+++ RECORD SET +++

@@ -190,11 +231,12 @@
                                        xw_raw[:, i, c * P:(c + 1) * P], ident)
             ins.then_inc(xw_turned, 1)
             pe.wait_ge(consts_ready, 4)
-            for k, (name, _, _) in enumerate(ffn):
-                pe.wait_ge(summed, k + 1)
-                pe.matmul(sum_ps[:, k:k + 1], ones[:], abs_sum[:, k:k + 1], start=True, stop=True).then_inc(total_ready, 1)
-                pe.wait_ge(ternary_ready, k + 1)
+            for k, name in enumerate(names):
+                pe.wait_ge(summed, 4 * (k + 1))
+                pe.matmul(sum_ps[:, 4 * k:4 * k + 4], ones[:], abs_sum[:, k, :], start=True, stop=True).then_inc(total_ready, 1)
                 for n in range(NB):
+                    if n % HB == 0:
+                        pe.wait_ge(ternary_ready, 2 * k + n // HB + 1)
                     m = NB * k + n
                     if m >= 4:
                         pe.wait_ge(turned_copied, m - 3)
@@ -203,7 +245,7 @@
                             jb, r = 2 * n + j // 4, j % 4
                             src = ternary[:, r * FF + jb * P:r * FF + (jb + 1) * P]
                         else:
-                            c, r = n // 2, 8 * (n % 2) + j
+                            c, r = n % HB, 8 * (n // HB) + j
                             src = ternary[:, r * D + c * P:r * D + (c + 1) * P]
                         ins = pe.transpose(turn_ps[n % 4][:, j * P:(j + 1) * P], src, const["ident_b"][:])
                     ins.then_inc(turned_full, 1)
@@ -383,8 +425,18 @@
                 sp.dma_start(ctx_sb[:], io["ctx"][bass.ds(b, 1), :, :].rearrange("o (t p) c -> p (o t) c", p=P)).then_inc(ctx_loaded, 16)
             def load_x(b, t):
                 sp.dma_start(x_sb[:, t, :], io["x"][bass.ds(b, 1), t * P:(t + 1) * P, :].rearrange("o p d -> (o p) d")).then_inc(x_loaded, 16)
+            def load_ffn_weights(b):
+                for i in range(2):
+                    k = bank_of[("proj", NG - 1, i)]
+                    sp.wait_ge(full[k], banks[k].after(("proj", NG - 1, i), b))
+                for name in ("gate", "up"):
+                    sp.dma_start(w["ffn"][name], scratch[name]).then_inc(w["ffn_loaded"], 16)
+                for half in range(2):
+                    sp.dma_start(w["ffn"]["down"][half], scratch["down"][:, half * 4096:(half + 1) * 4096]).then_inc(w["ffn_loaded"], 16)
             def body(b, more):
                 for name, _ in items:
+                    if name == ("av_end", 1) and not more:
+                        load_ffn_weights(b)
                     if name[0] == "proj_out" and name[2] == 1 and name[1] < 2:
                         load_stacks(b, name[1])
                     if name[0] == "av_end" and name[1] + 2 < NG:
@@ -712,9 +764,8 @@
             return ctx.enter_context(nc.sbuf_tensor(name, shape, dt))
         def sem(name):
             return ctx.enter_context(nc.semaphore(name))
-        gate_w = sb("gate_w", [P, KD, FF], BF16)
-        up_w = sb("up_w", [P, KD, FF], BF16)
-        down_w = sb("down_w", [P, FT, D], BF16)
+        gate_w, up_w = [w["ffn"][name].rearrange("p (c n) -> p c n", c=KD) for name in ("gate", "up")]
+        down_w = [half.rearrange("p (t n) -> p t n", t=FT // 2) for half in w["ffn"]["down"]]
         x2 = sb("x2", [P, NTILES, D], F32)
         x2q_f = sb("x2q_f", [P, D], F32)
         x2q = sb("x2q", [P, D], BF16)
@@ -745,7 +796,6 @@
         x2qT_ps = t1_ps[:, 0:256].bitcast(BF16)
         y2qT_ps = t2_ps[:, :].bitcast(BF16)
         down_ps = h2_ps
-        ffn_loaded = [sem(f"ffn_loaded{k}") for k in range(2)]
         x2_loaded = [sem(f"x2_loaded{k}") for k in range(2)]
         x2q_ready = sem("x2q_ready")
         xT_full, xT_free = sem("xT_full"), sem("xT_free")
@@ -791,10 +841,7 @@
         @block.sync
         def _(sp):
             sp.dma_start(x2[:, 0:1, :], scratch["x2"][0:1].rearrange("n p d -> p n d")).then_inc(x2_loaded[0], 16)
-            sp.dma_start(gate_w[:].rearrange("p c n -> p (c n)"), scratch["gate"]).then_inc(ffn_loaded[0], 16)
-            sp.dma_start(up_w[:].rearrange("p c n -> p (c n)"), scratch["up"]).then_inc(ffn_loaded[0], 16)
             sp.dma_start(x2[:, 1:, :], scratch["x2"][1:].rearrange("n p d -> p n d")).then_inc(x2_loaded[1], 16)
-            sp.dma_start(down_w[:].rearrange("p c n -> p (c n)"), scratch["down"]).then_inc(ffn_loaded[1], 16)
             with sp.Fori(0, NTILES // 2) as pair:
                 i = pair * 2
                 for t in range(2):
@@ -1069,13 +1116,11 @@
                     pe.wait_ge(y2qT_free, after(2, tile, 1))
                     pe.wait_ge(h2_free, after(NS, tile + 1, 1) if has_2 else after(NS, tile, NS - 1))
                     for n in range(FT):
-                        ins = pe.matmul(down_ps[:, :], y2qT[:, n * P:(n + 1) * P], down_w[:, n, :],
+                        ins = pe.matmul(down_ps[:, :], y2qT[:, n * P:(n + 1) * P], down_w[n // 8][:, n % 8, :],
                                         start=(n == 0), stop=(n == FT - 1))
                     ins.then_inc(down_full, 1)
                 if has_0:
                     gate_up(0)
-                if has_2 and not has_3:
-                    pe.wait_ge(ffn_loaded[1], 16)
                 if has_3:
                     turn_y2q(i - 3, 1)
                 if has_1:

+++

Each line above should be duplicated without any alteration.

• _EXPECTED ANSWER_:
@@ -190,11 +231,12 @@
                                        xw_raw[:, i, c * P:(c + 1) * P], ident)
             ins.then_inc(xw_turned, 1)
             pe.wait_ge(consts_ready, 4)
-            for k, (name, _, _) in enumerate(ffn):
-                pe.wait_ge(summed, k + 1)
-                pe.matmul(sum_ps[:, k:k + 1], ones[:], abs_sum[:, k:k + 1], start=True, stop=True).then_inc(total_ready, 1)
-                pe.wait_ge(ternary_ready, k + 1)
+            for k, name in enumerate(names):
+                pe.wait_ge(summed, 4 * (k + 1))
+                pe.matmul(sum_ps[:, 4 * k:4 * k + 4], ones[:], abs_sum[:, k, :], start=True, stop=True).then_inc(total_ready, 1)
                 for n in range(NB):
+                    if n % HB == 0:
+                        pe.wait_ge(ternary_ready, 2 * k + n // HB + 1)
                     m = NB * k + n
                     if m >= 4:
                         pe.wait_ge(turned_copied, m - 3)
@@ -203,7 +245,7 @@
                             jb, r = 2 * n + j // 4, j % 4
                             src = ternary[:, r * FF + jb * P:r * FF + (jb + 1) * P]
                         else:
-                            c, r = n // 2, 8 * (n % 2) + j
+                            c, r = n % HB, 8 * (n // HB) + j
                             src = ternary[:, r * D + c * P:r * D + (c + 1) * P]
                         ins = pe.transpose(turn_ps[n % 4][:, j * P:(j + 1) * P], src, const["ident_b"][:])
                     ins.then_inc(turned_full, 1)
@@ -383,8 +425,18 @@
                 sp.dma_start(ctx_sb[:], io["ctx"][bass.ds(b, 1), :, :].rearrange("o (t p) c -> p (o t) c", p=P)).then_inc(ctx_loaded, 16)
             def load_x(b, t):
                 sp.dma_start(x_sb[:, t, :], io["x"][bass.ds(b, 1), t * P:(t + 1) * P, :].rearrange("o p d -> (o p) d")).then_inc(x_loaded, 16)
+            def load_ffn_weights(b):
+                for i in range(2):
+                    k = bank_of[("proj", NG - 1, i)]
+                    sp.wait_ge(full[k], banks[k].after(("proj", NG - 1, i), b))
+                for name in ("gate", "up"):
+                    sp.dma_start(w["ffn"][name], scratch[name]).then_inc(w["ffn_loaded"], 16)
+                for half in range(2):
+                    sp.dma_start(w["ffn"]["down"][half], scratch["down"][:, half * 4096:(half + 1) * 4096]).then_inc(w["ffn_loaded"], 16)
             def body(b, more):
                 for name, _ in items:
+                    if name == ("av_end", 1) and not more:
+                        load_ffn_weights(b)
                     if name[0] == "proj_out" and name[2] == 1 and name[1] < 2:
                         load_stacks(b, name[1])
                     if name[0] == "av_end" and name[1] + 2 < NG:
@@ -712,9 +764,8 @@
             return ctx.enter_context(nc.sbuf_tensor(name, shape, dt))
         def sem(name):
             return ctx.enter_context(nc.semaphore(name))
-        gate_w = sb("gate_w", [P, KD, FF], BF16)
-        up_w = sb("up_w", [P, KD, FF], BF16)
-        down_w = sb("down_w", [P, FT, D], BF16)
+        gate_w, up_w = [w["ffn"][name].rearrange("p (c n) -> p c n", c=KD) for name in ("gate", "up")]
+        down_w = [half.rearrange("p (t n) -> p t n", t=FT // 2) for half in w["ffn"]["down"]]
         x2 = sb("x2", [P, NTILES, D], F32)
         x2q_f = sb("x2q_f", [P, D], F32)
         x2q = sb("x2q", [P, D], BF16)
@@ -745,7 +796,6 @@
         x2qT_ps = t1_ps[:, 0:256].bitcast(BF16)
         y2qT_ps = t2_ps[:, :].bitcast(BF16)
         down_ps = h2_ps
-        ffn_loaded = [sem(f"ffn_loaded{k}") for k in range(2)]
         x2_loaded = [sem(f"x2_loaded{k}") for k in range(2)]
         x2q_ready = sem("x2q_ready")
         xT_full, xT_free = sem("xT_full"), sem("xT_free")
@@ -791,10 +841,7 @@
         @block.sync
         def _(sp):
             sp.dma_start(x2[:, 0:1, :], scratch["x2"][0:1].rearrange("n p d -> p n d")).then_inc(x2_loaded[0], 16)
-            sp.dma_start(gate_w[:].rearrange("p c n -> p (c n)"), scratch["gate"]).then_inc(ffn_loaded[0], 16)
-            sp.dma_start(up_w[:].rearrange("p c n -> p (c n)"), scratch["up"]).then_inc(ffn_loaded[0], 16)
             sp.dma_start(x2[:, 1:, :], scratch["x2"][1:].rearrange("n p d -> p n d")).then_inc(x2_loaded[1], 16)
-            sp.dma_start(down_w[:].rearrange("p c n -> p (c n)"), scratch["down"]).then_inc(ffn_loaded[1], 16)
             with sp.Fori(0, NTILES // 2) as pair:
                 i = pair * 2
                 for t in range(2):
@@ -1069,13 +1116,11 @@
                     pe.wait_ge(y2qT_free, after(2, tile, 1))
                     pe.wait_ge(h2_free, after(NS, tile + 1, 1) if has_2 else after(NS, tile, NS - 1))
                     for n in range(FT):
-                        ins = pe.matmul(down_ps[:, :], y2qT[:, n * P:(n + 1) * P], down_w[:, n, :],
+                        ins = pe.matmul(down_ps[:, :], y2qT[:, n * P:(n + 1) * P], down_w[n // 8][:, n % 8, :],
                                         start=(n == 0), stop=(n == FT - 1))
                     ins.then_inc(down_full, 1)
                 if has_0:
                     gate_up(0)
-                if has_2 and not has_3:
-                    pe.wait_ge(ffn_loaded[1], 16)
                 if has_3:
                     turn_y2q(i - 3, 1)
                 if has_1:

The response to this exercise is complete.